Almost every vendor calls their work "traceable" and "auditable." Almost none of them can show what that means in code. These four techniques are what it means in ours. Each one is drawn from a system we've already shipped.
A claim without a receipt is a marketing statement. When a reviewer asks "how do you know," the answer shouldn't be "the analyst said so."
Every quantitative claim on a program analysis site is backed by a YAML entry colocated with the component that displays it. The YAML captures the exact claim text, a confidence level (HIGH, MODERATE, or LOW), and a reproducible source — usually a SQL query against the warehouse. Before any deploy, a verification pass walks the entire site, runs every query, and compares the results to what the ledger expects. A discrepancy stops the build.
claim_id: china_optomechanics_share
claim: "China accounts for 36.9% of optomechanics publication share."
confidence: HIGH
sources:
- type: database_query
database: supabase
table: program_citations
query: |
SELECT country, COUNT(DISTINCT citing_doi) AS papers
FROM program_citations
WHERE research_community = 'optomechanics'
GROUP BY country
ORDER BY papers DESC;
expected_results:
china_share: 0.369AI output looks the same whether it came from a verified source or a fabrication. A researcher reading an AI summary has no way to tell what the archive actually says and what the model guessed.
Every node in the archive's knowledge graph carries a label. Verified means the content came from an archive source. Inferred means the AI generated it during reasoning. Verified nodes render as filled circles. Inferred nodes render as dashed outlines. Every answer in the chat panel resolves its citations to specific passages in specific documents. Inferred claims get a separate visual tag, so a careful reader can always tell what the archive says from what the model extrapolated.

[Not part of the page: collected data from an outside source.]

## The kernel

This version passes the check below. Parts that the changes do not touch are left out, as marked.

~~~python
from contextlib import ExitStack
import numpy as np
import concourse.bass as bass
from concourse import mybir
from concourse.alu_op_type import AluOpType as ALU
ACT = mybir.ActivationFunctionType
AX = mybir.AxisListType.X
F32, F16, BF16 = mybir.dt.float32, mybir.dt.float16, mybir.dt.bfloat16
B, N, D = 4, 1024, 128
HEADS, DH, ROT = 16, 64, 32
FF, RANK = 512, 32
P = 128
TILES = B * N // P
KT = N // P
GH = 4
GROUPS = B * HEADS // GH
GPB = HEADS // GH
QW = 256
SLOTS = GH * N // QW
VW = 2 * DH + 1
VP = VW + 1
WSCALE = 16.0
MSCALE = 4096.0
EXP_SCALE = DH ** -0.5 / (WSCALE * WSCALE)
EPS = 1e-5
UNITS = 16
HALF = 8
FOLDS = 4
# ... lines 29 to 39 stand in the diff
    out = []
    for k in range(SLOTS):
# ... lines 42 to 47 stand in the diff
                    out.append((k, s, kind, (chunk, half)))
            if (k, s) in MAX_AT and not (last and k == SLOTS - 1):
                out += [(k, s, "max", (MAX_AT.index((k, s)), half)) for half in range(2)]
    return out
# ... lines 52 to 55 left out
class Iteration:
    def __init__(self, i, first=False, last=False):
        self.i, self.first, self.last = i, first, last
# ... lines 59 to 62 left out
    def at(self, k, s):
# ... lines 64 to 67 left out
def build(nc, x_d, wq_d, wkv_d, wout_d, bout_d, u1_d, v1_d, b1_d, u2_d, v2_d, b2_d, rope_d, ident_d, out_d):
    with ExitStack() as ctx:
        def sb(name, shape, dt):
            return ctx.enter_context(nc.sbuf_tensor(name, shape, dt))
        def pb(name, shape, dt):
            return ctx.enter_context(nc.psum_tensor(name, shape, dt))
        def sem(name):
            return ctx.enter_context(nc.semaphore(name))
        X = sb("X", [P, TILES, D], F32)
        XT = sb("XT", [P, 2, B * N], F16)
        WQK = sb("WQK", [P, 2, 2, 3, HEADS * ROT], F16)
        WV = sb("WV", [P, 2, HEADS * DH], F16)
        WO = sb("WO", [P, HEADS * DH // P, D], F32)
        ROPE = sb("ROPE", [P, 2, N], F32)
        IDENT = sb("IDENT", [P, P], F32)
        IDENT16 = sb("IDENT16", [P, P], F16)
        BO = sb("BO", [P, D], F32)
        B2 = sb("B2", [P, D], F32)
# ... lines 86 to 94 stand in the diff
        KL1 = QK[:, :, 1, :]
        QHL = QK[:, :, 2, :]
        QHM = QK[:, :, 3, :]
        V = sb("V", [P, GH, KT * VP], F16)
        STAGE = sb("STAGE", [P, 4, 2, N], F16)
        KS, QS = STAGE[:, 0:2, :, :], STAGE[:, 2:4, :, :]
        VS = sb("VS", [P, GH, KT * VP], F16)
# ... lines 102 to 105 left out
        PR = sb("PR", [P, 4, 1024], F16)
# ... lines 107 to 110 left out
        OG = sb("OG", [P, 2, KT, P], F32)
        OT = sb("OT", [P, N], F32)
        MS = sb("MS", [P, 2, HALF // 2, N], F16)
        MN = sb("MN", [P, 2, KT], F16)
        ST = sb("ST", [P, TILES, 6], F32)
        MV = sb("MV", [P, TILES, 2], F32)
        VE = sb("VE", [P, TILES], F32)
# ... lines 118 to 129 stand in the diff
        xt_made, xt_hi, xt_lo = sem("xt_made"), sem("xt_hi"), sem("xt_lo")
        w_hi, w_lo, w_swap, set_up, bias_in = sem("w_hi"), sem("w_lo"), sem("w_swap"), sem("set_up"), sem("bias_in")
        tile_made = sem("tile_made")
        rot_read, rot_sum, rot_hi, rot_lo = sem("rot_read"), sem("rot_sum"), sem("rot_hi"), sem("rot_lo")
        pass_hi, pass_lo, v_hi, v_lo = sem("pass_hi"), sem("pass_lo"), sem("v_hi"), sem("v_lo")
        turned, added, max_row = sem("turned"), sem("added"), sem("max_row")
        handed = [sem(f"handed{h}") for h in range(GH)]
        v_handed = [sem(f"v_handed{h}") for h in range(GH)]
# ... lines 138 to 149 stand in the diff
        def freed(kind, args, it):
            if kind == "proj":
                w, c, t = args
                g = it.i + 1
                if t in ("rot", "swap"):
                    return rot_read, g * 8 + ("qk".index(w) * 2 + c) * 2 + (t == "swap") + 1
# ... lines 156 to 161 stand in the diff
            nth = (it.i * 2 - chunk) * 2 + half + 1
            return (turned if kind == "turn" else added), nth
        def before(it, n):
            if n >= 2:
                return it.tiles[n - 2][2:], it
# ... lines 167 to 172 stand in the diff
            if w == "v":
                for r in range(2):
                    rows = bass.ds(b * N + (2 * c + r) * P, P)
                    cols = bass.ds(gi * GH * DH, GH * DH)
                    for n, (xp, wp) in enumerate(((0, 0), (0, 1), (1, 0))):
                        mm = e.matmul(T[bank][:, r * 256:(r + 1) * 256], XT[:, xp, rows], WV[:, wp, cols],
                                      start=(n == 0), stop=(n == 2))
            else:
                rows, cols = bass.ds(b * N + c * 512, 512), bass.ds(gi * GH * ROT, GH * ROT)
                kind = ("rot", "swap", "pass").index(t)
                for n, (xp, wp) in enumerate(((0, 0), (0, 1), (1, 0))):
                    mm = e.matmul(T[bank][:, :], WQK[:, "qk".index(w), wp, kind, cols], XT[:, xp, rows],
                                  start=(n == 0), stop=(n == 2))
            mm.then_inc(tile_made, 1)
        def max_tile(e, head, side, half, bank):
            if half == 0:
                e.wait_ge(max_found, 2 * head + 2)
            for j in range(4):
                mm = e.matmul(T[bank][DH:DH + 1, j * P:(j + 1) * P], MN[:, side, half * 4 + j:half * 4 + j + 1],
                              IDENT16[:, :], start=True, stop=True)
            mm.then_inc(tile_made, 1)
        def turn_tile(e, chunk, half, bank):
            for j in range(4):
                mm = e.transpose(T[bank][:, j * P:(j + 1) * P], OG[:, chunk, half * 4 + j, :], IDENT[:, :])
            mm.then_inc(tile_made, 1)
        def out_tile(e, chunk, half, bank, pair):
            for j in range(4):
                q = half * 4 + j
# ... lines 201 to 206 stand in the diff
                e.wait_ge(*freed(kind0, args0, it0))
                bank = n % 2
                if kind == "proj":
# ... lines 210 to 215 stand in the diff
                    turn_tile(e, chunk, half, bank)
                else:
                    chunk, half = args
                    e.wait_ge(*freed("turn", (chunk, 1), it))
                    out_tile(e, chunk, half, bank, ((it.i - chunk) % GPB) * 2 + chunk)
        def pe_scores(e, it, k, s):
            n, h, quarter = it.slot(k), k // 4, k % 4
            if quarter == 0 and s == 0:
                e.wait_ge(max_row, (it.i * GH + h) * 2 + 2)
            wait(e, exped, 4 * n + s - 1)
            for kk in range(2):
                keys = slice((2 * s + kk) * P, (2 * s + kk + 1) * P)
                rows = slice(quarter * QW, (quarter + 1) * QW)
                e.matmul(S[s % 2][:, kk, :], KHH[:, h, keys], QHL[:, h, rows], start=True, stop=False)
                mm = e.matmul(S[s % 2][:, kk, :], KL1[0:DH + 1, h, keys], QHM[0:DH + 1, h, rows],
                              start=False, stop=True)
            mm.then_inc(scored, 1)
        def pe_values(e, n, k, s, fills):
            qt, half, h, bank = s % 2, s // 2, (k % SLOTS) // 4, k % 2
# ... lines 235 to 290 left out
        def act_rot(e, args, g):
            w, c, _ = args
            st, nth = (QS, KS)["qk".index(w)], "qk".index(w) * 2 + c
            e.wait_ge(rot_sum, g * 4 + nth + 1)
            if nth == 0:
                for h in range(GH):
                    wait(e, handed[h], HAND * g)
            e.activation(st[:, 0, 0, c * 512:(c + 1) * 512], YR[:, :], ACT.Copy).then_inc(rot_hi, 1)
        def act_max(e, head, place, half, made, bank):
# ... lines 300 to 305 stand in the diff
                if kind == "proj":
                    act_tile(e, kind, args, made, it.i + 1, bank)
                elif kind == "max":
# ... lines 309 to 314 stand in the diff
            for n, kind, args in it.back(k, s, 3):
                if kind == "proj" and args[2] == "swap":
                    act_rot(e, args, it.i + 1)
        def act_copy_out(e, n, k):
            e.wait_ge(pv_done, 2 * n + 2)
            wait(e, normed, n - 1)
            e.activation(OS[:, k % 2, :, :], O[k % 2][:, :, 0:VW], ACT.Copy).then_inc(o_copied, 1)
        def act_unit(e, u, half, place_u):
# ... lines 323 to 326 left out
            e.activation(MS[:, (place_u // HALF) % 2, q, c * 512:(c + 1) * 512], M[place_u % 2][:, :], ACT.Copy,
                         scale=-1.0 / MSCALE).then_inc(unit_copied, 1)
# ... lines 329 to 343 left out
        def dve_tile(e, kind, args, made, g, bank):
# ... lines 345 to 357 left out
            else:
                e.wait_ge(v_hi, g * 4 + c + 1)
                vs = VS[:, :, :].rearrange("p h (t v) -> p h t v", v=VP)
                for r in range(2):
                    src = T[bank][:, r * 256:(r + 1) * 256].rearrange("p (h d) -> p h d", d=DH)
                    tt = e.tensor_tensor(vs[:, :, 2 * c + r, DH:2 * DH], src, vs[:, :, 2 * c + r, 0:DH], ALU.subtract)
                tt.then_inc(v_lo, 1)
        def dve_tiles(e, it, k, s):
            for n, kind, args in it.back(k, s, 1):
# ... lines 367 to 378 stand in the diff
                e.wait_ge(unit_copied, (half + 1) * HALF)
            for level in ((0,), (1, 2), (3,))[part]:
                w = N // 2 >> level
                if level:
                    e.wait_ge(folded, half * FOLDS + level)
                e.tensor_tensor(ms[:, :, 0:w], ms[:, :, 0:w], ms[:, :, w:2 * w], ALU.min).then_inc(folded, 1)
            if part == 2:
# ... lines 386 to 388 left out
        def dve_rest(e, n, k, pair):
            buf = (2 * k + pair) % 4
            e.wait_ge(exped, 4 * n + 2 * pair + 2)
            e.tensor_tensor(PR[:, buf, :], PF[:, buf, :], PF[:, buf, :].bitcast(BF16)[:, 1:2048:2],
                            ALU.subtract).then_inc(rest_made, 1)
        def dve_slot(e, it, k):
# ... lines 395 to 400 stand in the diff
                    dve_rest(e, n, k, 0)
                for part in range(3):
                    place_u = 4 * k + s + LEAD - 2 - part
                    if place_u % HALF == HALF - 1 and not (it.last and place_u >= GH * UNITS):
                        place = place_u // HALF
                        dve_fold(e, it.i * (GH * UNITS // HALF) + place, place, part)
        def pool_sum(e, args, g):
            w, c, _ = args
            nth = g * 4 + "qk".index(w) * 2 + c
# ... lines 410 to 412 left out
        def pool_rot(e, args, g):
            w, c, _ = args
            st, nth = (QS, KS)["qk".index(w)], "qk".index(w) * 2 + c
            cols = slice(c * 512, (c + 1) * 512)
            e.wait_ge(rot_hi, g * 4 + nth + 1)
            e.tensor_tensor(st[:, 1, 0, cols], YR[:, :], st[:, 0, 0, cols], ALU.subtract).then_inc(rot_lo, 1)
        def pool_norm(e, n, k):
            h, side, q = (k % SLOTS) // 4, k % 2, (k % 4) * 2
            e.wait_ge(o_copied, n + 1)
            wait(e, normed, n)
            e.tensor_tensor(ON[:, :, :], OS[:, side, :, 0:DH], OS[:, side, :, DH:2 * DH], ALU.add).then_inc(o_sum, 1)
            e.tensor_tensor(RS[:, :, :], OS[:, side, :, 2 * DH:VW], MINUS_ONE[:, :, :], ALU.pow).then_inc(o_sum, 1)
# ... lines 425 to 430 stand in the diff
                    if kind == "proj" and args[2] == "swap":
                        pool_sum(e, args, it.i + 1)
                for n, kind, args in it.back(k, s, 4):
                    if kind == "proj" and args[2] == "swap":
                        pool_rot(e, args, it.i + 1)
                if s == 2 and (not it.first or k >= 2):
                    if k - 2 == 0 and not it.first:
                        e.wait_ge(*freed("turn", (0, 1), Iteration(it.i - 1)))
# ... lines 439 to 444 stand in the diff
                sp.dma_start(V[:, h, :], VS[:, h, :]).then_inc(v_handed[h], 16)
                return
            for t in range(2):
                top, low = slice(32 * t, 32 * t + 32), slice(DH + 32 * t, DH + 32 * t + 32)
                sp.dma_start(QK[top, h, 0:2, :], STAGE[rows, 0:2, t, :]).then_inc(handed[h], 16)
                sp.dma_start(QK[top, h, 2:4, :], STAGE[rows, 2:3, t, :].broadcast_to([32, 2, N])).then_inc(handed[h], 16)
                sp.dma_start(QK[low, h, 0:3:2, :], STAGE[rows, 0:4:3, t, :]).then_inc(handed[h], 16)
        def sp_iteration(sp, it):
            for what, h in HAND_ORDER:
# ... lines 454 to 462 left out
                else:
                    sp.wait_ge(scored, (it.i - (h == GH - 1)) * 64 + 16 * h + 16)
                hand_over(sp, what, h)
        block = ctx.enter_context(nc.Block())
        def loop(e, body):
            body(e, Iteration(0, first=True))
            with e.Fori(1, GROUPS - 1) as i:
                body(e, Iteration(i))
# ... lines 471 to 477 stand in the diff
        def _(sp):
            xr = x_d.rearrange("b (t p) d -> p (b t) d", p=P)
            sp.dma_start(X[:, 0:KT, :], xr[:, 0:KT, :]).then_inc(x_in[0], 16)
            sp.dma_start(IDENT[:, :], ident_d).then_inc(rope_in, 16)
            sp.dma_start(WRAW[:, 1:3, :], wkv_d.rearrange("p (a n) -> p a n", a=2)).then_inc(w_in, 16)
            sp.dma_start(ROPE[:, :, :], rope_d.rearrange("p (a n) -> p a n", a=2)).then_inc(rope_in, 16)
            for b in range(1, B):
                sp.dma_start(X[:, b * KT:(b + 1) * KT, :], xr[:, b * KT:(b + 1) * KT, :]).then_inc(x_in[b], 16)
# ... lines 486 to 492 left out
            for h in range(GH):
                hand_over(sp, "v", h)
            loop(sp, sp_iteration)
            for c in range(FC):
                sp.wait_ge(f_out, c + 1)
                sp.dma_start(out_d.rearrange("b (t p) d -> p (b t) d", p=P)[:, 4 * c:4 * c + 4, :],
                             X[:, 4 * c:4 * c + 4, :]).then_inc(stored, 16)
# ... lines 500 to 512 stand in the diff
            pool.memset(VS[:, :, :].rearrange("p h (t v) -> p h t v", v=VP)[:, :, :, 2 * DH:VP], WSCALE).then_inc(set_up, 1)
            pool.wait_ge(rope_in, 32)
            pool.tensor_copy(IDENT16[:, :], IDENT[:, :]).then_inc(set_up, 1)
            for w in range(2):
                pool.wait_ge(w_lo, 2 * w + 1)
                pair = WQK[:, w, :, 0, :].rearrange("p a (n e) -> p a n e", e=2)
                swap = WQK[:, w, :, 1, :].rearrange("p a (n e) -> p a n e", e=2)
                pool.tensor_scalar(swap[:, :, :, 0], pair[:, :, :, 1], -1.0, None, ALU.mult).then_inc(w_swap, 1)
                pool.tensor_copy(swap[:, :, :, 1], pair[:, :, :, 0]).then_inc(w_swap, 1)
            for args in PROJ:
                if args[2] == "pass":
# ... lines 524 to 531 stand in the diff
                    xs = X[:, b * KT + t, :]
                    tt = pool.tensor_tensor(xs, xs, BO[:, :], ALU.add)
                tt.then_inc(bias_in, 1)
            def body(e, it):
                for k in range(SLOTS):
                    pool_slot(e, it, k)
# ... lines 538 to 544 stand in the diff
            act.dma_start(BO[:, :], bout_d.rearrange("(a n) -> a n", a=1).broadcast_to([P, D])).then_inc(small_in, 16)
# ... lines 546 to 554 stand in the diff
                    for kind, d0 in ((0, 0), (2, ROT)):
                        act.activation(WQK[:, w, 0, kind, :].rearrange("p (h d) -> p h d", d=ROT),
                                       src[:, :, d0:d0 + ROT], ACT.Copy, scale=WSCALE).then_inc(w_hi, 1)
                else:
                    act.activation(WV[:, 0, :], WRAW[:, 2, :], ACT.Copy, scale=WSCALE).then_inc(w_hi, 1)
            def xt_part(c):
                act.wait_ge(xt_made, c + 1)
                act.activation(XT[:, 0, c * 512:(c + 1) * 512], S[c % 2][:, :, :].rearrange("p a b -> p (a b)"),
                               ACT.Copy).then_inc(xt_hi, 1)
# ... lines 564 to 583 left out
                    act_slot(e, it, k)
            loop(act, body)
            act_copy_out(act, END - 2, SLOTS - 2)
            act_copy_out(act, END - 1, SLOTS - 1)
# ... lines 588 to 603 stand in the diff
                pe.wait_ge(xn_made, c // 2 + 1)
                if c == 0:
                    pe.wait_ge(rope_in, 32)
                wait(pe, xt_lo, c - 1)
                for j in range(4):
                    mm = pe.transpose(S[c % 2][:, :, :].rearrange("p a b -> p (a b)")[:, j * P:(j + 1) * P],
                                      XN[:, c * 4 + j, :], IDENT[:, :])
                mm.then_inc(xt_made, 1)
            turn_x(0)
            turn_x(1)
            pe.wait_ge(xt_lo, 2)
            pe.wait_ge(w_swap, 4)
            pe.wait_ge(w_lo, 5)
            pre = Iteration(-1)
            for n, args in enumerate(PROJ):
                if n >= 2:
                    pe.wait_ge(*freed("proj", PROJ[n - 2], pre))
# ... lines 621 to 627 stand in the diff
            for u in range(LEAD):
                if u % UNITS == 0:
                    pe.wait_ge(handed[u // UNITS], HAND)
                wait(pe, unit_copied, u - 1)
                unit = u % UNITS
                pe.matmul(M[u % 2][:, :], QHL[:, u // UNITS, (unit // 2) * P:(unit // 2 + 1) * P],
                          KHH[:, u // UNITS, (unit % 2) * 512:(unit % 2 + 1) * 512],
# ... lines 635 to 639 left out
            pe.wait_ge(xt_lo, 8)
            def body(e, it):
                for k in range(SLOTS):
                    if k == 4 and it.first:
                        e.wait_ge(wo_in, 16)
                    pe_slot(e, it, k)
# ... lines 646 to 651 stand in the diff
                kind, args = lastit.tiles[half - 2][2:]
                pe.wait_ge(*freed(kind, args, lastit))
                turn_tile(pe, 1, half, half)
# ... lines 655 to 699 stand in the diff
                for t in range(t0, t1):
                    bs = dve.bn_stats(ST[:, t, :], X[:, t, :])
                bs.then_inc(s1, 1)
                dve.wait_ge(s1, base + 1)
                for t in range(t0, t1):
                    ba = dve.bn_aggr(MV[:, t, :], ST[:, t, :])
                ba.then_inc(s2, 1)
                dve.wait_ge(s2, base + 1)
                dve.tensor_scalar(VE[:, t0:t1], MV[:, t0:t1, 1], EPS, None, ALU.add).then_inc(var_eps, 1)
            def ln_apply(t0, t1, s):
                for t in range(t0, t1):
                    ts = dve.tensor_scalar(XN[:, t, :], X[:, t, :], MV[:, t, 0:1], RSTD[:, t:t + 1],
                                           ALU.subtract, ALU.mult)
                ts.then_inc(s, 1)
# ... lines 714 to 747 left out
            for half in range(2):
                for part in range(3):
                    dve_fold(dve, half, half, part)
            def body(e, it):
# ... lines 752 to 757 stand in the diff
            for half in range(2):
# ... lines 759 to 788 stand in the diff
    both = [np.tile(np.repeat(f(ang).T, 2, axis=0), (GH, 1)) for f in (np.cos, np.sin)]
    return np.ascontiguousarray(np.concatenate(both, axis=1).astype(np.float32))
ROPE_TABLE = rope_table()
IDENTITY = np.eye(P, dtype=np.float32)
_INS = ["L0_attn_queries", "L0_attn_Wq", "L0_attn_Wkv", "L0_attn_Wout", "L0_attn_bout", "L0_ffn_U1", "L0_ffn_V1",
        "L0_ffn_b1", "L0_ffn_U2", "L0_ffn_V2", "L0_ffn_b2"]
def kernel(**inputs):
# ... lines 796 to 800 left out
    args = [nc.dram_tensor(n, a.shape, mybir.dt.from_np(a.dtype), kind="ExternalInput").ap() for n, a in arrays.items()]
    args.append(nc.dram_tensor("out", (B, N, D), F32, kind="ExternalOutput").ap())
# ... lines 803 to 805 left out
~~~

An AI that's eager to give the answer is a terrible teaching tool. It's also a terrible decision-support tool in any setting where the human has to own the call.
The Georgetown platform runs a delegation contract written directly into the code. The AI cannot verify assumptions. It cannot define success criteria. It cannot advance the team past a phase gate. Those gates are PL/pgSQL stored procedures — the database itself enforces the constraint, not a hope that the model will behave. The contract is small. The effect is large. It changes the whole shape of what the product is for.
export const DELEGATION_CONTRACT = {
// The AI observes and assists. The human decides.
canVerifyAssumptions: false,
canDefineSuccessCriteria: false,
canAdvancePhaseGate: false,
// Gates are enforced at the database layer, not in application code,
// so no agent can call its way past them.
gateEnforcement: 'plpgsql_stored_procedure',
} as const;A recommendation you can't trace to its source isn't defensible. A complex pipeline with nine reasoning stages can produce a confident conclusion that nobody on the team can walk backward through.
Deepfield carries W3C PROV-compliant lineage through every stage of its pipeline. Pick any final recommendation and you can walk backward: the course of action it came from, the reasoning tree that scored it, the assumptions those rollouts depended on, the asymmetries they exploited, the graph structure, the extracted entities, the source passages. Every module returns a `Result<T,E>`, so failures propagate explicitly. Silent fallbacks that hide a broken call are forbidden by the architecture.
recommendation: "Invest in domain X before Q3"
<- course_of_action: COA-07 (Pareto rank 2)
<- reasoning_rollout: rollout_1834 (PRM score 0.81)
<- assumption: "competitor lag is ~14 months"
<- asymmetry: learning_rate_gap (confidence 0.72)
<- graph_node: entity_3019 (competitor capability)
<- extraction: passage from source_882
<- research_iteration: gap_fill_3
<- intake_query: initial user question"Defensible" is either a claim or a property of the system. In our work, it's a property of the system.